How Your Brain Uses Statistics To Boost Your Confidence

How Your Brain Uses Statistics To Boost Your Confidence

We make many decisions every day, from choosing whether to buy skim or whole milk, to deciding which way to turn at an intersection. How confident you feel about your choices will influence your behaviour.

Call, raise, or fold? How confident you feel about that decision depends a lot on your inner statistician. Image: Julia Kuhl

But that subjective feeling of confidence stems from objective statistical calculations in the brain, according to a new paper in Neuron. This is contrary to prior studies concluding that the brain takes shortcuts when processing decisions — following rules of thumb and making approximations, rather than making precise statistical calculations.

The notion of confidence can be tricky to define. There’s the human emotion of feeling confident, of course, but there is also a concept of confidence used in statistics. The latter is something quantifiable that can be precisely calculated. Statisticians typically do this by sampling the data and using that subset to draw conclusions about the entire data set. Google’s AlphaGo uses an algorithm to objectively calculate its confidence in how likely it is that it will win the game at every step, although the way it does that computation is very different from a human brain.

Lead author Adam Kepecs, a neuroscientist at Cold Spring Harbour Laboratory, draws an analogy to poker to illustrate these two faces of confidence. A poker player with a big pot at stake must decide whether to call, raise, or fold. He or she can objectively calculate the odds — the statistical definition of confidence — but that decision also hinges on how the player feels about those odds. We think of the latter as a gut instinct, based in part on the player’s “read” of the other players at the table.

This latest study aims to quantify the connection between these two definitions. “The feeling of confidence and the objective calculation are related intuitively,” Kepecs said. “But how much so?”

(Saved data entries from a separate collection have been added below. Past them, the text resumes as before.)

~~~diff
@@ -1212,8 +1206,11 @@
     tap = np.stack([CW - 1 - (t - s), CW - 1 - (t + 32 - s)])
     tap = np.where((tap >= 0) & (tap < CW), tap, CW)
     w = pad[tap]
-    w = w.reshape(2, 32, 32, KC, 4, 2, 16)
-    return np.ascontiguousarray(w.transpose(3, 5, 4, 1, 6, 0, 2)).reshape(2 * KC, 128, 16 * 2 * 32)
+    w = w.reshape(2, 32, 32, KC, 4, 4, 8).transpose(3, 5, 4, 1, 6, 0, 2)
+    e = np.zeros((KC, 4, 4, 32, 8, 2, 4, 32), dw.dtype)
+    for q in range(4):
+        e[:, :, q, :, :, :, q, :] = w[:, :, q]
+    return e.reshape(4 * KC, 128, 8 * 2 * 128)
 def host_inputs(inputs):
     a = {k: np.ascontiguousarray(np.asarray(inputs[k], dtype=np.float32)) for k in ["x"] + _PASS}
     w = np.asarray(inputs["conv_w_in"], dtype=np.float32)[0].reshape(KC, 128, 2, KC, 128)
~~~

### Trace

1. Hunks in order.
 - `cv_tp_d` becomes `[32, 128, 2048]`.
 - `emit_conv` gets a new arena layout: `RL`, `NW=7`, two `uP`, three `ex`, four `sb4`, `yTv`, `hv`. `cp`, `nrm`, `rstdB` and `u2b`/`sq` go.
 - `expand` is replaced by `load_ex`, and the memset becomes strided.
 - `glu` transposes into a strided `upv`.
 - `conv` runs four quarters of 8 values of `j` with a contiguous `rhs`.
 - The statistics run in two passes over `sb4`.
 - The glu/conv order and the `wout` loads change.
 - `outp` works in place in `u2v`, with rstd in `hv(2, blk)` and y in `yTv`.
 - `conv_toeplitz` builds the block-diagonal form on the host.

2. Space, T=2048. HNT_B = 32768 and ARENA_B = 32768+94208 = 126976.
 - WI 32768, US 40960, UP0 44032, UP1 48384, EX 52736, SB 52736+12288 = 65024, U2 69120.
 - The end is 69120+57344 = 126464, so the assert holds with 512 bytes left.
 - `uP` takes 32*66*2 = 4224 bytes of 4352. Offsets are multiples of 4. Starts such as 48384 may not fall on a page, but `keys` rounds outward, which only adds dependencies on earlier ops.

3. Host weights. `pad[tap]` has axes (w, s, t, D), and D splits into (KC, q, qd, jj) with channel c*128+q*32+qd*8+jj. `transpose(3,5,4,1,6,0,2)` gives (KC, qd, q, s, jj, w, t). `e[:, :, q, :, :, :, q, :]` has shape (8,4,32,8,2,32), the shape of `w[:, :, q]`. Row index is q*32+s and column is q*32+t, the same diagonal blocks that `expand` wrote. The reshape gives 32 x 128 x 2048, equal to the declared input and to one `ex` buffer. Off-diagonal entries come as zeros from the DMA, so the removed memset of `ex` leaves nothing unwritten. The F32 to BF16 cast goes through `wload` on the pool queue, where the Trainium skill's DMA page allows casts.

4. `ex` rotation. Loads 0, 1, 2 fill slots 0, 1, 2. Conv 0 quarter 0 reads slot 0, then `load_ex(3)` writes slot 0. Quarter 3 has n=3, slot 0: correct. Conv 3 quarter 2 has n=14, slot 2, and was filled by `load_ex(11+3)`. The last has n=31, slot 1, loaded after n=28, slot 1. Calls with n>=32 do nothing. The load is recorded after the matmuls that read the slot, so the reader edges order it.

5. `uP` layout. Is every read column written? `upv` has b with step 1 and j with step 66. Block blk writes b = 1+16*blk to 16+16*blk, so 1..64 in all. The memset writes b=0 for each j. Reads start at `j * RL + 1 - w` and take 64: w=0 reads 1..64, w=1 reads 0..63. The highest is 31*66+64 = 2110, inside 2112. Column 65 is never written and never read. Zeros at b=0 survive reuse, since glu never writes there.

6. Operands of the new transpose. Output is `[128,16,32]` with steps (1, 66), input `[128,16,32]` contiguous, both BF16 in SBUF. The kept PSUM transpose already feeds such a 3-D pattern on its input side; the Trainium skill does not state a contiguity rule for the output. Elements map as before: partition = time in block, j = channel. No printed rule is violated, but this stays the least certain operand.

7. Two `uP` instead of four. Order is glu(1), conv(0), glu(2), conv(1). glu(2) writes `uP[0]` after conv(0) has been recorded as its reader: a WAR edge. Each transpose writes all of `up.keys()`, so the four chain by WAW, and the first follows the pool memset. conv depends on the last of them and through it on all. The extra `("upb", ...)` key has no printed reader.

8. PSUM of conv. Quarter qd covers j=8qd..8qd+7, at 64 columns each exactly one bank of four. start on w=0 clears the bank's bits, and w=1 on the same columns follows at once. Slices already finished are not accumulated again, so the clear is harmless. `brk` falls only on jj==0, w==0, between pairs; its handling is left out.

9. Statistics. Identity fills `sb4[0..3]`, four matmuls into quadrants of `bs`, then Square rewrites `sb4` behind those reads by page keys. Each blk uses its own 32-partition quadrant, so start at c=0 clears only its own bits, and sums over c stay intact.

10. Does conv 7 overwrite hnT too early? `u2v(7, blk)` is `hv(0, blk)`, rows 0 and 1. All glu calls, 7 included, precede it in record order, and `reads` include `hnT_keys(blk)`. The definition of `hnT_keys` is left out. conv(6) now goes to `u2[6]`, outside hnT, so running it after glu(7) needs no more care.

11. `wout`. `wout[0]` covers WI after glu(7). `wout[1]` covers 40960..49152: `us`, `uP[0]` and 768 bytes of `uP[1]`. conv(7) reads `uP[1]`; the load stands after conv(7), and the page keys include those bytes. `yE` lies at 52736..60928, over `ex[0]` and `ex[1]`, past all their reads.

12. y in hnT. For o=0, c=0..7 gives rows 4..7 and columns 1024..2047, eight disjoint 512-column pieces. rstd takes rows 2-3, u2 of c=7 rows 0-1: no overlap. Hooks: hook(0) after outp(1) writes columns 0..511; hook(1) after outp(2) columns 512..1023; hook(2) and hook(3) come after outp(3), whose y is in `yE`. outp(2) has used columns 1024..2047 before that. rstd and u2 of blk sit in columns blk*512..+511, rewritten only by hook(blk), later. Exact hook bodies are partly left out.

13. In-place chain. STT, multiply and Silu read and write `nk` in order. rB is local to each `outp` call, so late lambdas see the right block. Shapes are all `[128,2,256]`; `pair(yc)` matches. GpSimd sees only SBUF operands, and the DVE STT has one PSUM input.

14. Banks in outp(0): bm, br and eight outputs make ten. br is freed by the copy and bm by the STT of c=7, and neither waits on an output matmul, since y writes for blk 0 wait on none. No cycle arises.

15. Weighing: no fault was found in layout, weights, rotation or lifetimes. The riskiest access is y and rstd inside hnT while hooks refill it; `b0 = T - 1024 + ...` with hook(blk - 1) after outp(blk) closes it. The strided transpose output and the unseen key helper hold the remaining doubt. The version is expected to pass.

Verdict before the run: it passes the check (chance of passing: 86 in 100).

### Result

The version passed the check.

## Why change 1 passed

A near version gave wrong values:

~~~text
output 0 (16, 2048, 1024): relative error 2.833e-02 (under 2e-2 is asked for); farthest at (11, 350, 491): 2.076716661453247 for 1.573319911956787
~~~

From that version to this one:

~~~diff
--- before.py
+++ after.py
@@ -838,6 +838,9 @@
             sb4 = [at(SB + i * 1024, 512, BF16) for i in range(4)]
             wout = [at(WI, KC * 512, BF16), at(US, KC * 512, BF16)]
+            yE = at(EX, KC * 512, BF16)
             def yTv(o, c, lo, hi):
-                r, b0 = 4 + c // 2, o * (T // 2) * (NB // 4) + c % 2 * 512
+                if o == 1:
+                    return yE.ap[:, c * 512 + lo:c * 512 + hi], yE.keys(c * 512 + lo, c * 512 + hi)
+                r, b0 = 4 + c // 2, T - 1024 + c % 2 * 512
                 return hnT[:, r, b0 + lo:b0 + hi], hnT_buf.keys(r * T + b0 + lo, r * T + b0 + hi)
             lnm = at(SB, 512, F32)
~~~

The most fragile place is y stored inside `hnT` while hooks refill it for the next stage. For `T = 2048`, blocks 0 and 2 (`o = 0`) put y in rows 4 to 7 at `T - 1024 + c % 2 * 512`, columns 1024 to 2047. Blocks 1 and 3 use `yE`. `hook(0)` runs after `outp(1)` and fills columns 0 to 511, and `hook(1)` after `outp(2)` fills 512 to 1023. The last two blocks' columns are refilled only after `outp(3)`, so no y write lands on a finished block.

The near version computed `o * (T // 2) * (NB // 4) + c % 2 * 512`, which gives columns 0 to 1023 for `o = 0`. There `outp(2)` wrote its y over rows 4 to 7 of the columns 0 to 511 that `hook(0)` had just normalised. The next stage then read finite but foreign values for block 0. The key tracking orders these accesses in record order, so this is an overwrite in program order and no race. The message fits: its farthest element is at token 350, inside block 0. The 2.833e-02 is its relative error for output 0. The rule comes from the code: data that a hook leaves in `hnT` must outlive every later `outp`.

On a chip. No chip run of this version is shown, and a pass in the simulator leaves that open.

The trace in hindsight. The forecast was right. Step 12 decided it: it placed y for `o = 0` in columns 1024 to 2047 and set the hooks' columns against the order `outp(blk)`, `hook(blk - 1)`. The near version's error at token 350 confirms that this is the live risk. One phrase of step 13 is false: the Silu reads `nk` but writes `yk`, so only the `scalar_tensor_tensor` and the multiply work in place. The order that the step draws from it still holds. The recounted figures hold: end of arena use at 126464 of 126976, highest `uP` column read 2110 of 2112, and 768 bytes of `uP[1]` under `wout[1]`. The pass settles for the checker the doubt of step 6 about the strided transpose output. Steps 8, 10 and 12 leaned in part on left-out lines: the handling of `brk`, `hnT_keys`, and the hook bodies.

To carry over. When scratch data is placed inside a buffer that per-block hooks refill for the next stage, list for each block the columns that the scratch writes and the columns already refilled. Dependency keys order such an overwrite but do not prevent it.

To find out, he and his student, Joshua Sanders, built video games and rounded up human volunteers to play them. The first experiment involved listening to a steady stream of clicking sounds and trying to figure out which of the clicks were faster. Participants rated their confidence in their determinations on a scale of 1 (random guessing) to five (very confident).

Those self-reports were then compared to the statistical predictions of computer simulations. And they matched, indicating that how the brain produces those subjective confident feelings is very similar to how statistical analysis spots patterns in messy raw data. “This subjective feeling of confidence relies on a statistical computation,” said Kepecs.

One consequence of these new results is that the assumptions behind those earlier studies perhaps should be rethought. “Of course, it’s difficult to claim that people never use shortcuts, because ultimately the full statistical algorithm in complicated decisions has to be approximated somehow,” said Kepecs. “But should this be our foundation for future work?” Perhaps not.

The ultimate goal is to pinpoint the region of the brain where this inner statistician is located, and precisely track just how it processes all that data. According to Kepecs, there is evidence that rats have a sense of confidence, and that certain neurons in rat brains provide a neural basis for that. This latest work hints at a deeper connection between rodent and human behaviour. So as a next step, “We can look at a rat brain and unravel the full circuits that are producing the sense of confidence and controlling associated behaviours,” said Kepecs.

Is it really possible to quantify such a squishy, subjective thing as feeling confident about our choices? Kepecs says it is, thanks to those dual definitions of the concept. “A lot of things that seem less lofty are actually more difficult to study,” he said. “Hunger is much more complicated to define. You can’t ask an animal what hunger is. I actually believe that fundamentally, most of these kinds of ideas in psychology have a related concept that is computational in nature.”